### WHAT IS BEING ASKED
Output only the lines of the entries that follow, starting at the one with "what | value |" and running down to the one with "- Eight multiplications in the last position, -1 us: Last", both included and unchanged.

Dataset items
■ ■ ■ ■ ■ ■ ■

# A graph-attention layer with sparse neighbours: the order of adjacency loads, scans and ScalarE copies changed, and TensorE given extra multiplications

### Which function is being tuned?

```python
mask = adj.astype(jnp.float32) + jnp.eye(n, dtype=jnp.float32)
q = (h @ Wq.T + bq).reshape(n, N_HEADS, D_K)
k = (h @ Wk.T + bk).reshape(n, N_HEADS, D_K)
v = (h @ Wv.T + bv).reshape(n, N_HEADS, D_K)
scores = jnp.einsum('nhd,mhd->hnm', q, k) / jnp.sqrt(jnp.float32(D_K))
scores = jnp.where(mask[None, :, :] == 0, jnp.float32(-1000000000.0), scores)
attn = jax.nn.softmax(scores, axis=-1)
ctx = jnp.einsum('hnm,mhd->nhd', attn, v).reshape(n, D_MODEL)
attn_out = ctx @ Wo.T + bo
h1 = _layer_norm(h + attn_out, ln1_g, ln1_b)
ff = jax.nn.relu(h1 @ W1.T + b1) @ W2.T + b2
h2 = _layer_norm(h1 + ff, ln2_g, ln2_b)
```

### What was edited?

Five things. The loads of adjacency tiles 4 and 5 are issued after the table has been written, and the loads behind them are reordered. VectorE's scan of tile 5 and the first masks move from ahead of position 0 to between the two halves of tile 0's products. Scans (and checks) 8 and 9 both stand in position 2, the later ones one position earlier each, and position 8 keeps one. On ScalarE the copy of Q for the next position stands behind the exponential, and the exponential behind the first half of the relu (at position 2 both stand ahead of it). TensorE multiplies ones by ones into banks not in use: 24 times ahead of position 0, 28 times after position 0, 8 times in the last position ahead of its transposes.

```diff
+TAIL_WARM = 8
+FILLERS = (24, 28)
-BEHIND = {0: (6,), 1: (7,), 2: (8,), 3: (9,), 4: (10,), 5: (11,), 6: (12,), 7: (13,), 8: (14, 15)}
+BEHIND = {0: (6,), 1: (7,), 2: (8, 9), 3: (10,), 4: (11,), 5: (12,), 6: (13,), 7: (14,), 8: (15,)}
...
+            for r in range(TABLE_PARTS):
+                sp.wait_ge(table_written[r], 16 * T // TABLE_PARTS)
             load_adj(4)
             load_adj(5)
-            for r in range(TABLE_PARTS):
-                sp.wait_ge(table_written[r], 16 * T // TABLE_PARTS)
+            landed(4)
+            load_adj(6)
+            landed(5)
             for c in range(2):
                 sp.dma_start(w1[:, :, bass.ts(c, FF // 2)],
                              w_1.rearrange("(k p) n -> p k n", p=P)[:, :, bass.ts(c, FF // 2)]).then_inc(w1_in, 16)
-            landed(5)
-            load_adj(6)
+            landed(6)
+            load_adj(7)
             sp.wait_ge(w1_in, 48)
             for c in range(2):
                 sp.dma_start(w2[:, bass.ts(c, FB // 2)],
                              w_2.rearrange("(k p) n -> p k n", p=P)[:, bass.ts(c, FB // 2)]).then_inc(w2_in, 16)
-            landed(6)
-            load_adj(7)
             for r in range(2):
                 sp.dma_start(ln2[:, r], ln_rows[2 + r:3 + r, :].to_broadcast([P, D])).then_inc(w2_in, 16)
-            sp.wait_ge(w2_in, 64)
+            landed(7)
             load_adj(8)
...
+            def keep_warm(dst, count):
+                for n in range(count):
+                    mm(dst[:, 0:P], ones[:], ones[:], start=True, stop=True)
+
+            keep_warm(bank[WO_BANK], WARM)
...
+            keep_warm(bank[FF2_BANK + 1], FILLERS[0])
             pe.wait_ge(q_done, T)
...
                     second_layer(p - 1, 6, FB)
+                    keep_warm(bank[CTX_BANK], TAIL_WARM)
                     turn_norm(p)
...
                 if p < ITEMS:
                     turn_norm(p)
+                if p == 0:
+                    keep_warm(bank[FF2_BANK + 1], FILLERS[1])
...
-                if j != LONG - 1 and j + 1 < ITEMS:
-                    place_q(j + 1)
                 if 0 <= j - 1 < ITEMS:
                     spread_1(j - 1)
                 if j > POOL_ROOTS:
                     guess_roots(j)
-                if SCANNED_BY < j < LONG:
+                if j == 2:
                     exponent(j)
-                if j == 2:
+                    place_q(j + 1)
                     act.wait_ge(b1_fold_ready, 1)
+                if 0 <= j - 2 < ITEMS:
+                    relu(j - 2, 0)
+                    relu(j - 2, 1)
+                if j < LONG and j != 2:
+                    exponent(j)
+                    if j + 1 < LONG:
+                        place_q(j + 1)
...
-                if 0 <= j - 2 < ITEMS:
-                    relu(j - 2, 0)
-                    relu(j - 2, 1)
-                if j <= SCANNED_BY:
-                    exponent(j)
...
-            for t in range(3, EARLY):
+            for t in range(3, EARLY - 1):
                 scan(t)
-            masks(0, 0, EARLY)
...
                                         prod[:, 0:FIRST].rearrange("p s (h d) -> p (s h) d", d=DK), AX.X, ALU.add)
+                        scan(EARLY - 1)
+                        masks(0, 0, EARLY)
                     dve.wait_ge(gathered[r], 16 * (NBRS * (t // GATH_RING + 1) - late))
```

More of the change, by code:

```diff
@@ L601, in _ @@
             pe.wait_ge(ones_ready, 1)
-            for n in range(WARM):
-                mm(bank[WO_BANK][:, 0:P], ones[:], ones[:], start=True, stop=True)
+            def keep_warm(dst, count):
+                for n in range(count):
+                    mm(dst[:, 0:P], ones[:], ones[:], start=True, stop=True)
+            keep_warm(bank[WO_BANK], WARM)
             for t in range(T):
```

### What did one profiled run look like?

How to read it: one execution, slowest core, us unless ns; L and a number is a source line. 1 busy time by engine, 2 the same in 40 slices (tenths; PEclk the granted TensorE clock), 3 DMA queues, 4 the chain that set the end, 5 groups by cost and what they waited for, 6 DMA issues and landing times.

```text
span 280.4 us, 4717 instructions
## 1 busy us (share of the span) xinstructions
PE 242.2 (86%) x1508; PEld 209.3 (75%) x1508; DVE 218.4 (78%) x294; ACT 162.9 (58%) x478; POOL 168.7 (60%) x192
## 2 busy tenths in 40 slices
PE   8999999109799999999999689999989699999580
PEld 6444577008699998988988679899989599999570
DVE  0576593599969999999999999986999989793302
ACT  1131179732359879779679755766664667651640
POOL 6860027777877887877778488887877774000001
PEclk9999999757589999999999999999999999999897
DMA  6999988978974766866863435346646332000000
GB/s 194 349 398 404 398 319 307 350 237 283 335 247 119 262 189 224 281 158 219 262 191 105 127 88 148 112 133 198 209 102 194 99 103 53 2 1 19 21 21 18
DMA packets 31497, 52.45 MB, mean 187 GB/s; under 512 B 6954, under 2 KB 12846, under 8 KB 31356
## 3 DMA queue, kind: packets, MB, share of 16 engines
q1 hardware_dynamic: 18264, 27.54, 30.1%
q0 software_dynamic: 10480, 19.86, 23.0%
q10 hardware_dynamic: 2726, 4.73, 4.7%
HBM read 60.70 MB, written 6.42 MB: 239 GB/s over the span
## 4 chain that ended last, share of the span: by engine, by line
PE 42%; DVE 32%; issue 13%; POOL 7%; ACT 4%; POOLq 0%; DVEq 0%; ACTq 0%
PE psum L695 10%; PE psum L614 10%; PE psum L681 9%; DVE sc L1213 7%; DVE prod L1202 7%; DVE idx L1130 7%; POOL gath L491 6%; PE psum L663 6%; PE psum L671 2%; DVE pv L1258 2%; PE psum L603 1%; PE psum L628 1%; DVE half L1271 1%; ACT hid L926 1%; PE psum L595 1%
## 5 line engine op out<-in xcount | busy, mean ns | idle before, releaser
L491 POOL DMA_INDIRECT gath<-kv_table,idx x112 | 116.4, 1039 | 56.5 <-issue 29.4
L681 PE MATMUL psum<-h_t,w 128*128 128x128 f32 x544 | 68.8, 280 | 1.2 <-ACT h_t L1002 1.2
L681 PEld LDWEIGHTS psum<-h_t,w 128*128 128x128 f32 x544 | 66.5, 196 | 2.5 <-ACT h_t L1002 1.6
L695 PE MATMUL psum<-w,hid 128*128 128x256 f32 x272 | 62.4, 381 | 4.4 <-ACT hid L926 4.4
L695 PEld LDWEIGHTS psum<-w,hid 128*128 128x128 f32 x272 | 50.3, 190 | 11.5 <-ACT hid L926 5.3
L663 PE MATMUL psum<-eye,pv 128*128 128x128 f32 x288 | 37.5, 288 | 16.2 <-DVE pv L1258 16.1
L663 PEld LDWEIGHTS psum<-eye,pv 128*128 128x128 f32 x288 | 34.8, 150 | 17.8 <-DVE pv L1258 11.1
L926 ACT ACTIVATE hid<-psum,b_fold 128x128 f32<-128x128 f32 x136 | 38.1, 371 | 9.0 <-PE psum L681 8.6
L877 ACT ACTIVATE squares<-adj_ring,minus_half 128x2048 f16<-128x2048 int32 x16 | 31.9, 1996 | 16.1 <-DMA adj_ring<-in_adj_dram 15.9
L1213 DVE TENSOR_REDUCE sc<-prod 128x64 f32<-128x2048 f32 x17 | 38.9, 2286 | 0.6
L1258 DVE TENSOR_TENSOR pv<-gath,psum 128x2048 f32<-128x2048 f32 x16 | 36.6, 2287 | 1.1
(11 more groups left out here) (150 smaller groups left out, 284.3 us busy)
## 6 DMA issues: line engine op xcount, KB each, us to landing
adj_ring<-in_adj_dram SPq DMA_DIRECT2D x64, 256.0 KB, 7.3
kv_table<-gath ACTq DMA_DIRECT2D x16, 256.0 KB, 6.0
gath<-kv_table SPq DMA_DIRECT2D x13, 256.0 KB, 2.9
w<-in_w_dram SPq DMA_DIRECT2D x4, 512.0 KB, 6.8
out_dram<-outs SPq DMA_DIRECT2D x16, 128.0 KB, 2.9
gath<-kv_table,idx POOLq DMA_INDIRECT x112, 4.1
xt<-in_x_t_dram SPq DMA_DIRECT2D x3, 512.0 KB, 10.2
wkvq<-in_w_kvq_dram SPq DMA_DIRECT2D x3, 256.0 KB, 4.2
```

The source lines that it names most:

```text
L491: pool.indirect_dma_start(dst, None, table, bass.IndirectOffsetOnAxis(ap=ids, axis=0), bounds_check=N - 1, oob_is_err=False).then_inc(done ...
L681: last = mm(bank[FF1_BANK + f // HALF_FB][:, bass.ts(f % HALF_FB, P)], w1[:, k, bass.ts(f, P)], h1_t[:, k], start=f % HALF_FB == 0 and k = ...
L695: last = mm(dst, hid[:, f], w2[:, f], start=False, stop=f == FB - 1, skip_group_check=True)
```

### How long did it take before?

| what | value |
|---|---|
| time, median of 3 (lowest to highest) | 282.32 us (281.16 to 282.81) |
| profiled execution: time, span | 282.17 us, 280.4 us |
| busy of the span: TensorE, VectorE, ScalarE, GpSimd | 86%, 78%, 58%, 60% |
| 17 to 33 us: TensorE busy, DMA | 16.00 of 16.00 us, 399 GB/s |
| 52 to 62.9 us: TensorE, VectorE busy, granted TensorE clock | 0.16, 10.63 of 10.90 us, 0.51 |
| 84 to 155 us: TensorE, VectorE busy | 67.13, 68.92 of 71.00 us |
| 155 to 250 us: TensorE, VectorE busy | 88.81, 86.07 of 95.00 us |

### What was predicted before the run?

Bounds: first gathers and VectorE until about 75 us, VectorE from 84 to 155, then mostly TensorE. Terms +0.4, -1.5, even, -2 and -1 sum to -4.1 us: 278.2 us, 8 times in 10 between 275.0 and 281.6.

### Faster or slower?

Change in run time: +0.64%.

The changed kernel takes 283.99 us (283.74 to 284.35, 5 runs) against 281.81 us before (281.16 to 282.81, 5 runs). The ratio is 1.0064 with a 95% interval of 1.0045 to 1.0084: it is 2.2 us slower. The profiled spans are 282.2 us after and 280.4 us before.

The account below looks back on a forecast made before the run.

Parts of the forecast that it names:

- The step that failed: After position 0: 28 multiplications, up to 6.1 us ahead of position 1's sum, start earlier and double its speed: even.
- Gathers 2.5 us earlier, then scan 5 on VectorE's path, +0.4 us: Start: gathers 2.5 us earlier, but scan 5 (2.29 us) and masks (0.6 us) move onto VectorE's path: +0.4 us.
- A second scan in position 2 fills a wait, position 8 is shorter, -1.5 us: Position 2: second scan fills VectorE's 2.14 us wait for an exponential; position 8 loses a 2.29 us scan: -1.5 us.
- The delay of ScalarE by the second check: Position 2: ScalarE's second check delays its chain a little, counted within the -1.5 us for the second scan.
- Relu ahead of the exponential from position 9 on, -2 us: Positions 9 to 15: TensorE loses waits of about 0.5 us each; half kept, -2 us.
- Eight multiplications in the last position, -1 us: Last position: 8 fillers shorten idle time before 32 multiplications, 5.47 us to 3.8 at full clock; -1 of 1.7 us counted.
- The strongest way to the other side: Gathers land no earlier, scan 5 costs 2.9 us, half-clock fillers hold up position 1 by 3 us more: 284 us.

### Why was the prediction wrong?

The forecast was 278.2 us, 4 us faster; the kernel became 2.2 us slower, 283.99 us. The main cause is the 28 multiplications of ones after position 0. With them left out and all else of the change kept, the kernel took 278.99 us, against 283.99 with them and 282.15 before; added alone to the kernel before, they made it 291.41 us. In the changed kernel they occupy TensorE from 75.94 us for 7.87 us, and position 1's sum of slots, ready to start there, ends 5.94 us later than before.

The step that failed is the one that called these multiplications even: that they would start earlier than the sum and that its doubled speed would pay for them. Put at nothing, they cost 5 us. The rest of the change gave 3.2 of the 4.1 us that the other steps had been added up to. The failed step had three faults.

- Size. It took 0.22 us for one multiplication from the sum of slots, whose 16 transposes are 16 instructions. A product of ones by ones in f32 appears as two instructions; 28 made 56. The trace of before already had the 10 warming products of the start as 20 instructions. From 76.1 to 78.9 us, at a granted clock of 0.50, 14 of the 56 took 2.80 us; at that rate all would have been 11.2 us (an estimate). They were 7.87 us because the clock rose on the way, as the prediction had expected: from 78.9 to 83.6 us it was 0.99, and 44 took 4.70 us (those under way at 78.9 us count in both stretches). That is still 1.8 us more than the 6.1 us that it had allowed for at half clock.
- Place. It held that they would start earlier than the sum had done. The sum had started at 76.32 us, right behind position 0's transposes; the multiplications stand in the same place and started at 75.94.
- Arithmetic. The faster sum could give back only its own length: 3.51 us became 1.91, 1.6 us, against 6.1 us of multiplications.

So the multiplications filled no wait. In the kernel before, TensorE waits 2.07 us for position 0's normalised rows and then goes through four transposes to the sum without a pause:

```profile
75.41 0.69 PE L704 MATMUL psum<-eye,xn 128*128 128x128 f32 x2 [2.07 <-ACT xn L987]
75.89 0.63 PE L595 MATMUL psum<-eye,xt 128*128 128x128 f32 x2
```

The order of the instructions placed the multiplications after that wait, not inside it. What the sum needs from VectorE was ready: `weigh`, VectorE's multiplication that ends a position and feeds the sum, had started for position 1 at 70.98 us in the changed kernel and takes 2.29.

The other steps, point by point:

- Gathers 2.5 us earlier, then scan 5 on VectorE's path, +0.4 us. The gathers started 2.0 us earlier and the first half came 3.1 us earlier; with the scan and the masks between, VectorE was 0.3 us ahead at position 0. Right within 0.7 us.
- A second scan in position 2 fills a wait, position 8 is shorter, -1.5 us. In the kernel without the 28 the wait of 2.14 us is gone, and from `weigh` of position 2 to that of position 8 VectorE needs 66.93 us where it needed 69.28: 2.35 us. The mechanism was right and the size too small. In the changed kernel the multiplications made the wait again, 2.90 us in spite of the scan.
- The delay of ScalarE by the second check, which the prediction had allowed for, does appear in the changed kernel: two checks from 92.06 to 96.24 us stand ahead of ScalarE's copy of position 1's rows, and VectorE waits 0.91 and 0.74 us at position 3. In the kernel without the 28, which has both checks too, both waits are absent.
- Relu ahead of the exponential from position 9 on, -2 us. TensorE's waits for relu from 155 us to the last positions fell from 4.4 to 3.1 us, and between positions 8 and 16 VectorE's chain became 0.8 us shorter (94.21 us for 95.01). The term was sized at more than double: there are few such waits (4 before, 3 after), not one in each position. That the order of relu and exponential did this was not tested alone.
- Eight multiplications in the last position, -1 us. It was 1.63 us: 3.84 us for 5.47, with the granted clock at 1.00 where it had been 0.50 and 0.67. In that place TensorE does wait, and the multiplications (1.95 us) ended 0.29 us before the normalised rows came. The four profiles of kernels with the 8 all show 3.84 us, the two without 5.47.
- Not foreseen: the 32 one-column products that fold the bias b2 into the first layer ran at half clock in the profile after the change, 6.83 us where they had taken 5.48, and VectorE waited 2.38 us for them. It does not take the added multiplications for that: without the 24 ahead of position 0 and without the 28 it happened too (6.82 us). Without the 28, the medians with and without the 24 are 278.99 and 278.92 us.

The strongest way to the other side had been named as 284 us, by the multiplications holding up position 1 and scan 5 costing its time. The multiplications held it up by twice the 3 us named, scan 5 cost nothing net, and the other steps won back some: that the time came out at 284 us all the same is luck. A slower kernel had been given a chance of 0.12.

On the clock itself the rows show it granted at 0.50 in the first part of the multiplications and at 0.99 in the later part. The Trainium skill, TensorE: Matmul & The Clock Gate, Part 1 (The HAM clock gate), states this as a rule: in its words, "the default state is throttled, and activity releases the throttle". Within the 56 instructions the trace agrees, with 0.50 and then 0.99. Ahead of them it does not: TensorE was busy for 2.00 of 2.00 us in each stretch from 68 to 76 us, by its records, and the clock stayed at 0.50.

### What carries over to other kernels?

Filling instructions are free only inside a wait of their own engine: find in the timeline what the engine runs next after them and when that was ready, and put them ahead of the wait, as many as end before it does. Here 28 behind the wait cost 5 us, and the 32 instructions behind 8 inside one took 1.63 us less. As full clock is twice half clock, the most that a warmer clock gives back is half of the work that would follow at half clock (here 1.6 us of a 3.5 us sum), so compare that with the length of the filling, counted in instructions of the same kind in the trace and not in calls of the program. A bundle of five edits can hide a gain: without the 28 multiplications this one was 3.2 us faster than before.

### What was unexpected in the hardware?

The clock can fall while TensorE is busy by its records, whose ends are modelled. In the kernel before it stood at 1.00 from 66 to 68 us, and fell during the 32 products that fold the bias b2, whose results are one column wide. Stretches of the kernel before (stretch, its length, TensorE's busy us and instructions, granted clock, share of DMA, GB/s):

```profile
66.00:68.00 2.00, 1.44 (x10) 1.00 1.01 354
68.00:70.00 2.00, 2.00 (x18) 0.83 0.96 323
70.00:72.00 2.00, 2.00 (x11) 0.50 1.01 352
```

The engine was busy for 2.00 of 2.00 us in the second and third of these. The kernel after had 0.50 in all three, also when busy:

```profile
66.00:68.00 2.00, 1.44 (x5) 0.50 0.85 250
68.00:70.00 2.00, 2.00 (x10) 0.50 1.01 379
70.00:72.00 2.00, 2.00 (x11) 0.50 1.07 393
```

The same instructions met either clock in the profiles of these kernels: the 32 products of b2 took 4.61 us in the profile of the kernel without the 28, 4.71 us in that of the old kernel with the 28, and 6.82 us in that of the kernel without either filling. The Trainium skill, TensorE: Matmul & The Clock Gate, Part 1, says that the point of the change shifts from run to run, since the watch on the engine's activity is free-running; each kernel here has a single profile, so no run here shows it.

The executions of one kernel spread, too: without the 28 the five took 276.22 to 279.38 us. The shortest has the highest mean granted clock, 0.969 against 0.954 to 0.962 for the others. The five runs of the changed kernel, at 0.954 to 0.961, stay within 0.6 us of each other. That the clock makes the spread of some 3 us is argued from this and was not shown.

■ ■ ■ ■ ■ ■ ■

### EXERCISE ANSWER
| what | value |
|---|---|
| time, median of 3 (lowest to highest) | 282.32 us (281.16 to 282.81) |
| profiled execution: time, span | 282.17 us, 280.4 us |
| busy of the span: TensorE, VectorE, ScalarE, GpSimd | 86%, 78%, 58%, 60% |
| 17 to 33 us: TensorE busy, DMA | 16.00 of 16.00 us, 399 GB/s |
| 52 to 62.9 us: TensorE, VectorE busy, granted TensorE clock | 0.16, 10.63 of 10.90 us, 0.51 |
| 84 to 155 us: TensorE, VectorE busy | 67.13, 68.92 of 71.00 us |
| 155 to 250 us: TensorE, VectorE busy | 88.81, 86.07 of 95.00 us |

### What was predicted before the run?

Bounds: first gathers and VectorE until about 75 us, VectorE from 84 to 155, then mostly TensorE. Terms +0.4, -1.5, even, -2 and -1 sum to -4.1 us: 278.2 us, 8 times in 10 between 275.0 and 281.6.

### Faster or slower?

Change in run time: +0.64%.

The changed kernel takes 283.99 us (283.74 to 284.35, 5 runs) against 281.81 us before (281.16 to 282.81, 5 runs). The ratio is 1.0064 with a 95% interval of 1.0045 to 1.0084: it is 2.2 us slower. The profiled spans are 282.2 us after and 280.4 us before.

The account below looks back on a forecast made before the run.

Parts of the forecast that it names:

- The step that failed: After position 0: 28 multiplications, up to 6.1 us ahead of position 1's sum, start earlier and double its speed: even.
- Gathers 2.5 us earlier, then scan 5 on VectorE's path, +0.4 us: Start: gathers 2.5 us earlier, but scan 5 (2.29 us) and masks (0.6 us) move onto VectorE's path: +0.4 us.
- A second scan in position 2 fills a wait, position 8 is shorter, -1.5 us: Position 2: second scan fills VectorE's 2.14 us wait for an exponential; position 8 loses a 2.29 us scan: -1.5 us.
- The delay of ScalarE by the second check: Position 2: ScalarE's second check delays its chain a little, counted within the -1.5 us for the second scan.
- Relu ahead of the exponential from position 9 on, -2 us: Positions 9 to 15: TensorE loses waits of about 0.5 us each; half kept, -2 us.
- Eight multiplications in the last position, -1 us: Last position: 8 fillers shorten idle time before 32 multiplications, 5.47 us to 3.8 at full clock; -1 of 1.7 us counted.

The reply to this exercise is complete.